Rotational Motion - Does a Body Rotate Forever After Torque is Applied?

[vaishakh]

This is the doubt that troubled me when the chapter of rotational motion started. If torque is applied on a body for sometime and then the torque is stopped, then will the body continue to rotate for ever?

Yes - coz the rotational Kinetic energy Iw^2 must be conserved since no mommentum is transferred to the system.

No - coz there is no force for the centre of mass of the body to accelerate. I mean in the given condition it could be that rotational axis is not a centroidal one.

 

[arildno]

Remember that a rigid body can be regarded as rotating about ANY of its constituent points with the the same angular velocity as about any other point.
Thus, when the applied torque stops, and the rotation axis does not go through C.M (i.e, non-zero C.M-velocity), it just means that your body will have a non-zero C.M (constant) velocity in addition to its constant angular velocity.
Its kinetic energy will be: $$\frac{1}{2}(mv_{C.M}^{2}+I_{C.M}\omega^{2})$$

 

[vaishakh]

Then doesn't that oppose Newton's First law of motion as the body is accelerating and no force being applied on it?

 

[arildno]

Whenever did it's C.M ever accelerate after the torque stops?

 

[vaishakh]

I am talking about the radial acceleration. But now I pointed out the defect. Yes your points helped me a lot. The axis which could be external and fixed applies a normal force on the object which leads it to be in rotation. If such an axis does not exist then the object would decide to rotate on centre.

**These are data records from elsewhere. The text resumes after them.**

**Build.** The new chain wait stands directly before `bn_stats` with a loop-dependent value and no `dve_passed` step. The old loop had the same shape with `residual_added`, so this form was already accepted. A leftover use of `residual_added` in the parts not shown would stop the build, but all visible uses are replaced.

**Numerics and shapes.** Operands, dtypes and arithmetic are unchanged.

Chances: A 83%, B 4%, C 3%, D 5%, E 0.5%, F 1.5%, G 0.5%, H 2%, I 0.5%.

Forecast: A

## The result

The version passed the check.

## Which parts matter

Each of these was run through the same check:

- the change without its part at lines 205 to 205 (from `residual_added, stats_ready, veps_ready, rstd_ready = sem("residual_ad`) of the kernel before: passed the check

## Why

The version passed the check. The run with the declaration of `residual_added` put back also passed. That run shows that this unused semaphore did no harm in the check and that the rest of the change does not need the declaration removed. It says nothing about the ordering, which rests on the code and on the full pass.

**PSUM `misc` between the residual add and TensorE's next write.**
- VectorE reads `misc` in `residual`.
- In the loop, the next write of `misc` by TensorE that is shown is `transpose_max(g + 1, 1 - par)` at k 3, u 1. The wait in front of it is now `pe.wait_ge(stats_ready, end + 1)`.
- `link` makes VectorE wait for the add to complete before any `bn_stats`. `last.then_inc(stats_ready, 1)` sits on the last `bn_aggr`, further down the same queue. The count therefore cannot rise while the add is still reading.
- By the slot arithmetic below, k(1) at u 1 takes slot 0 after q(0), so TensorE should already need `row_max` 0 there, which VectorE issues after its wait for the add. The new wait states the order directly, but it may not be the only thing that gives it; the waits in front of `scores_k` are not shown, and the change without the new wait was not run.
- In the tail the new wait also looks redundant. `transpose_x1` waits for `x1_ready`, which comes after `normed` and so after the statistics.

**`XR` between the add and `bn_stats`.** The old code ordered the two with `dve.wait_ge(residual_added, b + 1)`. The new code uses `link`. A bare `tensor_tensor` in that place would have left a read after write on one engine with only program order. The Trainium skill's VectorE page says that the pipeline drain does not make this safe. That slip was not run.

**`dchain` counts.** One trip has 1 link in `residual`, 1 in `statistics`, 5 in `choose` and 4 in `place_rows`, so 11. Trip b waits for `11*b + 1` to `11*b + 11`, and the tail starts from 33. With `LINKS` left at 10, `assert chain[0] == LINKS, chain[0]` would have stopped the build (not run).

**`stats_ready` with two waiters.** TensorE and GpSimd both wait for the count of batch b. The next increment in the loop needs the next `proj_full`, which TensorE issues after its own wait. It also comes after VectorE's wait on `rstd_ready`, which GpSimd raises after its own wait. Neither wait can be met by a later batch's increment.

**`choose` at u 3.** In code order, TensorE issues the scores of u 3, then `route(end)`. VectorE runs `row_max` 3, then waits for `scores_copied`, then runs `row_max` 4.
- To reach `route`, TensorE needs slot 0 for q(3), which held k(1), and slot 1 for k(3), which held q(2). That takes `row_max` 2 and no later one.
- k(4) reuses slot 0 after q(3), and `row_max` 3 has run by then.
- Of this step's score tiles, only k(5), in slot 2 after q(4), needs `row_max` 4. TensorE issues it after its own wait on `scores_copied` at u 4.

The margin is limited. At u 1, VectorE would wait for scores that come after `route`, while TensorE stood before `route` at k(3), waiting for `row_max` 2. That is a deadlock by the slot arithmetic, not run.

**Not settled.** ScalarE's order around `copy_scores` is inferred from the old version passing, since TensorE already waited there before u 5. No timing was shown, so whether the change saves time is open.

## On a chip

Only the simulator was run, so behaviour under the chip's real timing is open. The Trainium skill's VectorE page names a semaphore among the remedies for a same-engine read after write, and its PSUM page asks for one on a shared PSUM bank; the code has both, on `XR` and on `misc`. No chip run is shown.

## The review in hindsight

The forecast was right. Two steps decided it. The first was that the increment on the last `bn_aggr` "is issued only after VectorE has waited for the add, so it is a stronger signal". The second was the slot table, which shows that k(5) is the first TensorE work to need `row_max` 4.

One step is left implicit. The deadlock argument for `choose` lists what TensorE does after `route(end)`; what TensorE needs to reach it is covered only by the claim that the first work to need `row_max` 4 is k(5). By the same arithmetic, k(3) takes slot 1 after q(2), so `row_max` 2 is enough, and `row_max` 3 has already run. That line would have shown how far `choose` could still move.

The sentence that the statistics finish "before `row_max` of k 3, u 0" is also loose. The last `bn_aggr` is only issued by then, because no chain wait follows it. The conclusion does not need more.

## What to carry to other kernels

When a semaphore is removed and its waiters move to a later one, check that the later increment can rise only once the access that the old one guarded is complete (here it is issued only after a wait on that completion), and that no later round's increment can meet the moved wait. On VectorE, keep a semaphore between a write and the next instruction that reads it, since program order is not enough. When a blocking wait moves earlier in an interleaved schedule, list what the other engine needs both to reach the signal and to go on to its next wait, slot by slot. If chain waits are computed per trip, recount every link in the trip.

Now another doubt -

What would happen if such a fixed axis on which the body is rotating is removed, alongwith stopping to apply torque?

 

[arildno]

Remember that the concept of "rotation axis" isn't a fundamental concept in rigid body mechanics; in contrast to angular velocity and C.M velocity (not to mention the concepts of angular&linear momentum).

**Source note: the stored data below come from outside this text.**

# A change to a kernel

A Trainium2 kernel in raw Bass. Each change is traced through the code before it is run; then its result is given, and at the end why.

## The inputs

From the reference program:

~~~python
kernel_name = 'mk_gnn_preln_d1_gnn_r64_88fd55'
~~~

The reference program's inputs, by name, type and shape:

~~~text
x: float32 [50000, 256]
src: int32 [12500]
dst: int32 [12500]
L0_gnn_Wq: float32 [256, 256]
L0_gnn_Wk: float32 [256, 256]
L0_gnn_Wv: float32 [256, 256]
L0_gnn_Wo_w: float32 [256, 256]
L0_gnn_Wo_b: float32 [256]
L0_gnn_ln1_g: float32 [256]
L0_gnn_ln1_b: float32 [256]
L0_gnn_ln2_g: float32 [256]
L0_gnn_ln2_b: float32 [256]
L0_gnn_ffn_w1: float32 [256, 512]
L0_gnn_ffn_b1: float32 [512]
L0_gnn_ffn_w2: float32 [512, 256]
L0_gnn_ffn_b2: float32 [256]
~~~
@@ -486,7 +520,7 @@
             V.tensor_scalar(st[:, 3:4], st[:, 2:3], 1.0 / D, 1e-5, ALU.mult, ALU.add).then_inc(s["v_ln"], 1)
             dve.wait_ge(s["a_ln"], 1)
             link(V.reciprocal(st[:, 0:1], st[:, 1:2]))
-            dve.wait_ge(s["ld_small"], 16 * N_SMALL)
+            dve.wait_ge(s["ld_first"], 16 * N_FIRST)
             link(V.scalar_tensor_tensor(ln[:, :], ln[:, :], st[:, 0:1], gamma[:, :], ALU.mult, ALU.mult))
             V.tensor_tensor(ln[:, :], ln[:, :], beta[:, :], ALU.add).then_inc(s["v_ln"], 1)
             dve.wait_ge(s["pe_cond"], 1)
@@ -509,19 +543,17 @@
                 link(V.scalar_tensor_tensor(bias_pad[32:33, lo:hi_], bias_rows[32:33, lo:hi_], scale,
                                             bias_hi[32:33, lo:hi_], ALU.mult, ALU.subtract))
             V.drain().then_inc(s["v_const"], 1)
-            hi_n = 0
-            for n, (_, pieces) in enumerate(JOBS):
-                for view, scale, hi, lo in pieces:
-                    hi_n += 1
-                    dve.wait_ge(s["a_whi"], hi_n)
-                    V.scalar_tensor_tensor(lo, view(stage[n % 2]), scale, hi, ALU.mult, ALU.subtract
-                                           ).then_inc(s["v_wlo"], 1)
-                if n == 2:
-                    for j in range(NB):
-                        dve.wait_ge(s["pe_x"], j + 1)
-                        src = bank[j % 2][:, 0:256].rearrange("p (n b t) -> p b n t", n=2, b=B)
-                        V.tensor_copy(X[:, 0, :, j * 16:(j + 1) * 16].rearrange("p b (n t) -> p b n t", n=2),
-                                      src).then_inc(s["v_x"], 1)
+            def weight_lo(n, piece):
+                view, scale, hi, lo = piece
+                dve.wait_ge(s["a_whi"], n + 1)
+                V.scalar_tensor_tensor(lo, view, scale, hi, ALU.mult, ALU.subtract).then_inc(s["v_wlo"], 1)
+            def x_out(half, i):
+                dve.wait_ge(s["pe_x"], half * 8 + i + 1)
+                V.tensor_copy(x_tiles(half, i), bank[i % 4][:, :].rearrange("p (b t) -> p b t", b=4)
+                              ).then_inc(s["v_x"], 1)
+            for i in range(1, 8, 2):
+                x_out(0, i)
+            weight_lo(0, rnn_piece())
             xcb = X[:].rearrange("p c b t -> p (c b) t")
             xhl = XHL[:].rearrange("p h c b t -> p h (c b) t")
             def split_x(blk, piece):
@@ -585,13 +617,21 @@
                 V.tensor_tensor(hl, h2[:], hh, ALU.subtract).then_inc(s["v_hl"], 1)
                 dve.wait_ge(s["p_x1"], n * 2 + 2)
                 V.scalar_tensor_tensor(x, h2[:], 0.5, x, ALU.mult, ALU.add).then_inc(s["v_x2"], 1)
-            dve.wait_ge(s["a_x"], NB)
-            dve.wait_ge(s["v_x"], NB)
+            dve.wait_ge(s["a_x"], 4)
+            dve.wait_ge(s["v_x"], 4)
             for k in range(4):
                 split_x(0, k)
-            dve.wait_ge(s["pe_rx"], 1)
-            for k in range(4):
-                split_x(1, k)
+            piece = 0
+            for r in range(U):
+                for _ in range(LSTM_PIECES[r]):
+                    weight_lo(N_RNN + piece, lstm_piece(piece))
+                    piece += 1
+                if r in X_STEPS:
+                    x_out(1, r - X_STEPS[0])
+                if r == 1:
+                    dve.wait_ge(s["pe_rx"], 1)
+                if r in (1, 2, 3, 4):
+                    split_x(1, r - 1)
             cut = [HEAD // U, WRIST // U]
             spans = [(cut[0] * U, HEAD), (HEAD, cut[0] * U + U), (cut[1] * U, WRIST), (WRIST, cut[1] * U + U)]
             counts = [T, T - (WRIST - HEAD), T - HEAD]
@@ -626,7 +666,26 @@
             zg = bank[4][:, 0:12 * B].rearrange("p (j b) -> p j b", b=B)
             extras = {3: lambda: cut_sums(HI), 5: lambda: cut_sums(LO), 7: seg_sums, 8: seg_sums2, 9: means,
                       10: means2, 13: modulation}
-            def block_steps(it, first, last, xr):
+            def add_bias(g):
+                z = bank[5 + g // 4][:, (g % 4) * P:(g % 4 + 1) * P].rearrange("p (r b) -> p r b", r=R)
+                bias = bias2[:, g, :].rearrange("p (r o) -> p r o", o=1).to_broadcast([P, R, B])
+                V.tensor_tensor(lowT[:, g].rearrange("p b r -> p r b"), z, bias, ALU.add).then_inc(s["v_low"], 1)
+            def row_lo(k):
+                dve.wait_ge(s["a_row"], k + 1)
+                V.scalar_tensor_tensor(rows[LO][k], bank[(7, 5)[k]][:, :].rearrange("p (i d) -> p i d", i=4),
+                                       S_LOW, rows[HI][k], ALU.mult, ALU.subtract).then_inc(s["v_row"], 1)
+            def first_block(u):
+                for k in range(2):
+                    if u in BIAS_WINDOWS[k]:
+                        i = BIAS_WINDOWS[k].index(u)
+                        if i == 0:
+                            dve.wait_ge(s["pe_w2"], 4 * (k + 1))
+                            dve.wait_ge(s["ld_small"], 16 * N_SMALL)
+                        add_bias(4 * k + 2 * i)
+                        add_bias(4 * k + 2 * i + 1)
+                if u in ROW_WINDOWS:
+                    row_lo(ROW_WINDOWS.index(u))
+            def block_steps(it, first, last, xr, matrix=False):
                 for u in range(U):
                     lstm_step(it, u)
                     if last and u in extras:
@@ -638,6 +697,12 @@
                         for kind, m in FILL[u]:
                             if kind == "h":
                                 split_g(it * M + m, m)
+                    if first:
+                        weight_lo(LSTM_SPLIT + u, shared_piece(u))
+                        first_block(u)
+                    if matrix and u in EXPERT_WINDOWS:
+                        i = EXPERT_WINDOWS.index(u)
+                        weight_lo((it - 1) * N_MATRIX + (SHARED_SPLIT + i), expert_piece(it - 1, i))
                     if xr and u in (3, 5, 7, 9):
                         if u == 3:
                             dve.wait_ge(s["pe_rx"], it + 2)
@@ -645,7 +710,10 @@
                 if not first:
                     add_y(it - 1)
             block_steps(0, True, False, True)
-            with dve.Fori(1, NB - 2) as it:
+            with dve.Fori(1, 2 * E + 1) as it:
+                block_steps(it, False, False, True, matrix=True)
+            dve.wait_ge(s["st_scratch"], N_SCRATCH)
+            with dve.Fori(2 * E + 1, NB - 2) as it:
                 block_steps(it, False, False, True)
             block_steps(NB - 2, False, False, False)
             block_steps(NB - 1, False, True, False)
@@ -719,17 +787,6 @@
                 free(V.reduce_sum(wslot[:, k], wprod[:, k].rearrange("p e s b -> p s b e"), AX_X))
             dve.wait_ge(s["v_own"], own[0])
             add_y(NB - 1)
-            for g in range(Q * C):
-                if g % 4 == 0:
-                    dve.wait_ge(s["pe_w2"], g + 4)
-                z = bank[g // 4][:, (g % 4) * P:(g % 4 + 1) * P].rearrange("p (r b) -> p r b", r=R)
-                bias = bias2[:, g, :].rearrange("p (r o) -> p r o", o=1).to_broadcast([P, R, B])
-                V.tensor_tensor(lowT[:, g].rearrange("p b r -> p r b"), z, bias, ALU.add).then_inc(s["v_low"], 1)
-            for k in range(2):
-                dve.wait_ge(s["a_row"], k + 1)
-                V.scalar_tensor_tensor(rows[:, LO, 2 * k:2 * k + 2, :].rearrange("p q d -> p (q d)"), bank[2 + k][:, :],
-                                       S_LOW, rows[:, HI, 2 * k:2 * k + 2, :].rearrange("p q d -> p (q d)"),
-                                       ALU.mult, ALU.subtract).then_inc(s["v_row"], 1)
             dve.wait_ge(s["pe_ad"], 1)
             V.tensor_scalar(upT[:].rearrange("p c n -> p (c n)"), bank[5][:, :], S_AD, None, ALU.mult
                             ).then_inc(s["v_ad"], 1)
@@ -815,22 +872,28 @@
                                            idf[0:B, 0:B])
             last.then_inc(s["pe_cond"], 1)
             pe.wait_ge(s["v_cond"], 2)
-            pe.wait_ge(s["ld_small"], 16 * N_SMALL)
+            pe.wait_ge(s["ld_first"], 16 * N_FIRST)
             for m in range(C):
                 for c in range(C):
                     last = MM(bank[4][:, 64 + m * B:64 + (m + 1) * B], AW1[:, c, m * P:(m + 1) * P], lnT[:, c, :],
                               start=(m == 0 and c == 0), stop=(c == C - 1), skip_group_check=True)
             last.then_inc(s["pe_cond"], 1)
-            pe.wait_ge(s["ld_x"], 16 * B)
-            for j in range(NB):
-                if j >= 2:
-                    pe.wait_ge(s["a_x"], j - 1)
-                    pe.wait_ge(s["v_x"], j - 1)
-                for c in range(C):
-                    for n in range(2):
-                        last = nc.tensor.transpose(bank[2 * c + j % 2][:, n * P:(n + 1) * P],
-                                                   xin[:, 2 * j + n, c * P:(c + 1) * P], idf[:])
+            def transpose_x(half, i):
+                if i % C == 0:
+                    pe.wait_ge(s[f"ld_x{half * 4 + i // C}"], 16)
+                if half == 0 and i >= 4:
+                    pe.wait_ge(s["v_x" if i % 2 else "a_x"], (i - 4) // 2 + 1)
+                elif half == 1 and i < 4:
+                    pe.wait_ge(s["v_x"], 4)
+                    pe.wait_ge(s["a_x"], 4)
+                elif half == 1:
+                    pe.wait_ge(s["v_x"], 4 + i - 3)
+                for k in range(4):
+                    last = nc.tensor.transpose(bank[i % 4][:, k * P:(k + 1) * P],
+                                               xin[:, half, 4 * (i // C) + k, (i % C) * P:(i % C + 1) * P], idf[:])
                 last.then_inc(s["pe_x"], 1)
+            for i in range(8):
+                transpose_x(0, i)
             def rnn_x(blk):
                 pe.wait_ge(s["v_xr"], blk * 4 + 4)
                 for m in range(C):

Don't bother about it overmuch.

Just a correction to my former post:
If no external forces acts upon a body, then its angular momentum with respect to its C.M remains constant, and we should perhaps better write the rotational part of the body's kinetic energy as $\frac{1}{2}{\vec{S}}\cdot\vec{\omega}$ where $\vec{S}$ denotes the angular momentum
Thus, since the C.M. velocity is constant as well, it follows that conservation of energy yields $\vec{S}\cdot\frac{d\vec{\omega}}{dt}=0$,
i.e, the angular velocity itself is allowed to change by an addition of a vectorial component orthogonal to the angular momentum.